Selective Inhibition of Insulin Growth-Like Factor Receptor (IGFR) on Brain Endothelial Cells (BMECs) Using Adeno-Associated Virus (AAV) Serotype 9

Abstract

Ischemic stroke is the 5th leading cause of death within the U.S. and a major cause of long-term disability, especially in older females in comparison to men and younger women. This phenomenon is associated with a decrease in several steroid hormones including estrogen and the peptide hormone insulin growth-like factor (IGF)-1.1 In animal models, age-related loss of IGF-1 is associated with an increase in BBB permeability and worse stroke outcomes, including larger infarct volumes, greater sensory motor impairment, and increased neuroinflammation.

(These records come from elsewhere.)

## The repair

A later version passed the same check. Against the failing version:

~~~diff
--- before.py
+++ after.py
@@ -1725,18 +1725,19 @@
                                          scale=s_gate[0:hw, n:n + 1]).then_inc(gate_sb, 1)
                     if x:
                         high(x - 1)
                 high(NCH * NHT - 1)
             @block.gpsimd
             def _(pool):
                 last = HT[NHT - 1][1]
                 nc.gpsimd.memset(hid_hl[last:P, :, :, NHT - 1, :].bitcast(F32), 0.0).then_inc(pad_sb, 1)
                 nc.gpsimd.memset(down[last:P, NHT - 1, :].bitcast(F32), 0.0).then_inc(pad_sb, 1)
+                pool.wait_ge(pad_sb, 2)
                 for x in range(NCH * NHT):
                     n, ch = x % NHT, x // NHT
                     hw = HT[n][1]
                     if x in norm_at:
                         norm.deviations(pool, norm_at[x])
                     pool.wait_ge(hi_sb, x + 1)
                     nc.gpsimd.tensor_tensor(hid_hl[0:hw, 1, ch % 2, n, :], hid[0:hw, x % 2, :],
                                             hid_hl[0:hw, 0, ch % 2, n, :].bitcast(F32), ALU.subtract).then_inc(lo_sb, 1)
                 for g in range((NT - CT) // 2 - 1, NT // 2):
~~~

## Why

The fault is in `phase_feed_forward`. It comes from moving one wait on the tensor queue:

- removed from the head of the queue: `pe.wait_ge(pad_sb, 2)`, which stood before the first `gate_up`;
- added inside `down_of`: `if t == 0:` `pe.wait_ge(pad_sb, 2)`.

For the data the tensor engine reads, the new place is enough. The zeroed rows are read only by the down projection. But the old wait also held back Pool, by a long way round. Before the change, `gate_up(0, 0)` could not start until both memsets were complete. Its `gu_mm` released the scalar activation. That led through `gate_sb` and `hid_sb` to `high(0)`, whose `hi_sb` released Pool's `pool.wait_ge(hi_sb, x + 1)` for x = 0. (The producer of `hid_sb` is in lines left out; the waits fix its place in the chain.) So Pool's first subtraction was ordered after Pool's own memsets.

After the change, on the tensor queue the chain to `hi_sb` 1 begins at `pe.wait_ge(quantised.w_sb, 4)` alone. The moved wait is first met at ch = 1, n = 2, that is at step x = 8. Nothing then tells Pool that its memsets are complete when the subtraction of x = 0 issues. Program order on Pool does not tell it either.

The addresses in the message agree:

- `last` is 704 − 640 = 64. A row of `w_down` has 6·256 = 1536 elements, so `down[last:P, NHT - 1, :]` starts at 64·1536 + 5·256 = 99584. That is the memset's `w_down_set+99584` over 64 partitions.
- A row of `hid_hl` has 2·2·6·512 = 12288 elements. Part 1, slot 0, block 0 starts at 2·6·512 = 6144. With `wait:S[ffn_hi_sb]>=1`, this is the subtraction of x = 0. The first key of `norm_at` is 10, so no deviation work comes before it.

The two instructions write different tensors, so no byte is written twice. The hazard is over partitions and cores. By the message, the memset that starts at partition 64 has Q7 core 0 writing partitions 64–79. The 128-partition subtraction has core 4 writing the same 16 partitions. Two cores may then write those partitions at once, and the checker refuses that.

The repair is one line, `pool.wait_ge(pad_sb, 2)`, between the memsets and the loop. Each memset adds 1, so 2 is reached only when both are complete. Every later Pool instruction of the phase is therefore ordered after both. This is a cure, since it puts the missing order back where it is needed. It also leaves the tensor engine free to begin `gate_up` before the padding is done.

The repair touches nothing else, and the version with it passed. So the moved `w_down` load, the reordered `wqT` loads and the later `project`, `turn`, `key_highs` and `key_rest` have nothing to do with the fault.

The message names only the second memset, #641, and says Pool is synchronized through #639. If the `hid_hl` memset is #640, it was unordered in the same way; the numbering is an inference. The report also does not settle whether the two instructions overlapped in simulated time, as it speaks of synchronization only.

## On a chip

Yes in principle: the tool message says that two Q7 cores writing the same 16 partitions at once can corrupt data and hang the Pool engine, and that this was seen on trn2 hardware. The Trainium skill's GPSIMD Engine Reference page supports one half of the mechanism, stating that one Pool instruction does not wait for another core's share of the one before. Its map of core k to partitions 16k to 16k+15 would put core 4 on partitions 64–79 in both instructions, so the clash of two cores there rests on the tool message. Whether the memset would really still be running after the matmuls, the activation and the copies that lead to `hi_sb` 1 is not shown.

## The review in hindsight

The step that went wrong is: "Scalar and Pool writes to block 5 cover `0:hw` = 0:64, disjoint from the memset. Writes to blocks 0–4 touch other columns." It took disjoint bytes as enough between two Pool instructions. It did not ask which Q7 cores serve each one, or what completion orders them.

Exogenous treatments of IGF-1 is shown to decrease BBB permeability and reduce brain infarct volume in middle-age female rats.8 Two main components of the BBB are astrocytes and brain microvessel endothelial cells (BMECs). Our recent studies demonstrated that targeted increases in IGF-1 expression in astrocytes through AAV-mediated gene transfer improves stroke outcomes in middle-age rats.10 These findings suggest that secreted astrocytic IGF-1 may act on endothelial cells to maintain the integrity of the blood brain barrier. To test this hypothesis, we propose to block IGF-1 receptors (IGFR) in BMECs of young female rats that still produce normal amounts of IGF-1. By successfully doing so, we would then be able to understand the significance of IGF-1 signaling on stroke outcomes as it interacts with BMECs. Adeno-associated virus (AAV) serotype 9, packaged with IGF1R shRNA and a mCherry reporter gene, was used to suppress the receptor. Mature adult female rats (5mo old) were injected with the control and siRNA containing AAV-9 vector. Integration of viral contents was assessed by immunohistochemistry and qPCR for IGFR on brain microvessels.